#### ABOUT THIS EXERCISE:
Write the records out again, exactly as they stand below.

[[ DATASET ENTRIES, beginning ]]

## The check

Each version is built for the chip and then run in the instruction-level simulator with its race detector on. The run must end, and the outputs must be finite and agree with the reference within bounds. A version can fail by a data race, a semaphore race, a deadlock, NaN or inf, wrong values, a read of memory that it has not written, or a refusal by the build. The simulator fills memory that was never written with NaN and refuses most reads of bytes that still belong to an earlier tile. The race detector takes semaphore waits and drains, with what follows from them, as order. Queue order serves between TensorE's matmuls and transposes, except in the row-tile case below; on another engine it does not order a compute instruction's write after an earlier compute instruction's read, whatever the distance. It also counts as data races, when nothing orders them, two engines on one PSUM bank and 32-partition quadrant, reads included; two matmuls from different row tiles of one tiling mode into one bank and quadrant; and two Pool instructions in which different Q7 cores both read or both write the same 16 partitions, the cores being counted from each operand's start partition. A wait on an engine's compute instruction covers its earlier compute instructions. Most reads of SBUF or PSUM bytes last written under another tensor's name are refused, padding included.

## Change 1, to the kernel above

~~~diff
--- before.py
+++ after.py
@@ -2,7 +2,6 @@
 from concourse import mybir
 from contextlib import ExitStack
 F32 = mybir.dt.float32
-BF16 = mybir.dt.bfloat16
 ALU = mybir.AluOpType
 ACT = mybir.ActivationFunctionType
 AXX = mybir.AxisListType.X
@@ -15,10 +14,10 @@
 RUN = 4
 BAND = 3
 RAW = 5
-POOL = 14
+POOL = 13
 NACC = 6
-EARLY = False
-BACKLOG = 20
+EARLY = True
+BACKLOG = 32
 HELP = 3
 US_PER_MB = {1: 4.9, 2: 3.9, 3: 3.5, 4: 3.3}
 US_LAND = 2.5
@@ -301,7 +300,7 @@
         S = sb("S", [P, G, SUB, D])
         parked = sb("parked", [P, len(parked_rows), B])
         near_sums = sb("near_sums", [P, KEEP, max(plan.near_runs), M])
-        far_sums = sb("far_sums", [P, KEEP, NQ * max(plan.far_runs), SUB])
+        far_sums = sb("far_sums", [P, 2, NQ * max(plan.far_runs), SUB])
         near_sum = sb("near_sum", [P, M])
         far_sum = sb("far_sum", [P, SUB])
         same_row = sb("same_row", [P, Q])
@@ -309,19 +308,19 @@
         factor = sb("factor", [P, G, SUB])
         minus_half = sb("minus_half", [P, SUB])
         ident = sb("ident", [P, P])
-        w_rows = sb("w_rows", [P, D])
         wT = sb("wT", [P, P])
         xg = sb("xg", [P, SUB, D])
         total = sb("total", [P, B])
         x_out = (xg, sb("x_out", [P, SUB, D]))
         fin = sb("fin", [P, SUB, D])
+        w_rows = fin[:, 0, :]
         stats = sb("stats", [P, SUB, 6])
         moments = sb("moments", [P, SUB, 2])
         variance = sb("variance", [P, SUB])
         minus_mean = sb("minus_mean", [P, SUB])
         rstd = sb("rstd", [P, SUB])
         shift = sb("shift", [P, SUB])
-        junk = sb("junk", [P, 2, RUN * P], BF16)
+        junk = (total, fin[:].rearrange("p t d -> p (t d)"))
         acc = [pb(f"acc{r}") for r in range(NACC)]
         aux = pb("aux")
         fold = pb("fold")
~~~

[[ DATASET ENTRIES, end ]]

#### ANSWER SPACE:
## The check

Each version is built for the chip and then run in the instruction-level simulator with its race detector on. The run must end, and the outputs must be finite and agree with the reference within bounds. A version can fail by a data race, a semaphore race, a deadlock, NaN or inf, wrong values, a read of memory that it has not written, or a refusal by the build. The simulator fills memory that was never written with NaN and refuses most reads of bytes that still belong to an earlier tile. The race detector takes semaphore waits and drains, with what follows from them, as order. Queue order serves between TensorE's matmuls and transposes, except in the row-tile case below; on another engine it does not order a compute instruction's write after an earlier compute instruction's read, whatever the distance. It also counts as data races, when nothing orders them, two engines on one PSUM bank and 32-partition quadrant, reads included; two matmuls from different row tiles of one tiling mode into one bank and quadrant; and two Pool instructions in which different Q7 cores both read or both write the same 16 partitions, the cores being counted from each operand's start partition. A wait on an engine's compute instruction covers its earlier compute instructions. Most reads of SBUF or PSUM bytes last written under another tensor's name are refused, padding included.

## Change 1, to the kernel above

~~~diff
--- before.py
+++ after.py
@@ -2,7 +2,6 @@
 from concourse import mybir
 from contextlib import ExitStack
 F32 = mybir.dt.float32
-BF16 = mybir.dt.bfloat16
 ALU = mybir.AluOpType
 ACT = mybir.ActivationFunctionType
 AXX = mybir.AxisListType.X
@@ -15,10 +14,10 @@
 RUN = 4
 BAND = 3
 RAW = 5
-POOL = 14
+POOL = 13
 NACC = 6
-EARLY = False
-BACKLOG = 20
+EARLY = True
+BACKLOG = 32
 HELP = 3
 US_PER_MB = {1: 4.9, 2: 3.9, 3: 3.5, 4: 3.3}
 US_LAND = 2.5
@@ -301,7 +300,7 @@
         S = sb("S", [P, G, SUB, D])
         parked = sb("parked", [P, len(parked_rows), B])
         near_sums = sb("near_sums", [P, KEEP, max(plan.near_runs), M])
-        far_sums = sb("far_sums", [P, KEEP, NQ * max(plan.far_runs), SUB])
+        far_sums = sb("far_sums", [P, 2, NQ * max(plan.far_runs), SUB])
         near_sum = sb("near_sum", [P, M])
         far_sum = sb("far_sum", [P, SUB])
         same_row = sb("same_row", [P, Q])
@@ -309,19 +308,19 @@
         factor = sb("factor", [P, G, SUB])
         minus_half = sb("minus_half", [P, SUB])
         ident = sb("ident", [P, P])
-        w_rows = sb("w_rows", [P, D])
         wT = sb("wT", [P, P])
         xg = sb("xg", [P, SUB, D])
         total = sb("total", [P, B])
         x_out = (xg, sb("x_out", [P, SUB, D]))
         fin = sb("fin", [P, SUB, D])
+        w_rows = fin[:, 0, :]
         stats = sb("stats", [P, SUB, 6])
         moments = sb("moments", [P, SUB, 2])
         variance = sb("variance", [P, SUB])
         minus_mean = sb("minus_mean", [P, SUB])
         rstd = sb("rstd", [P, SUB])
         shift = sb("shift", [P, SUB])
-        junk = sb("junk", [P, 2, RUN * P], BF16)
+        junk = (total, fin[:].rearrange("p t d -> p (t d)"))
         acc = [pb(f"acc{r}") for r in range(NACC)]
         aux = pb("aux")
         fold = pb("fold")
~~~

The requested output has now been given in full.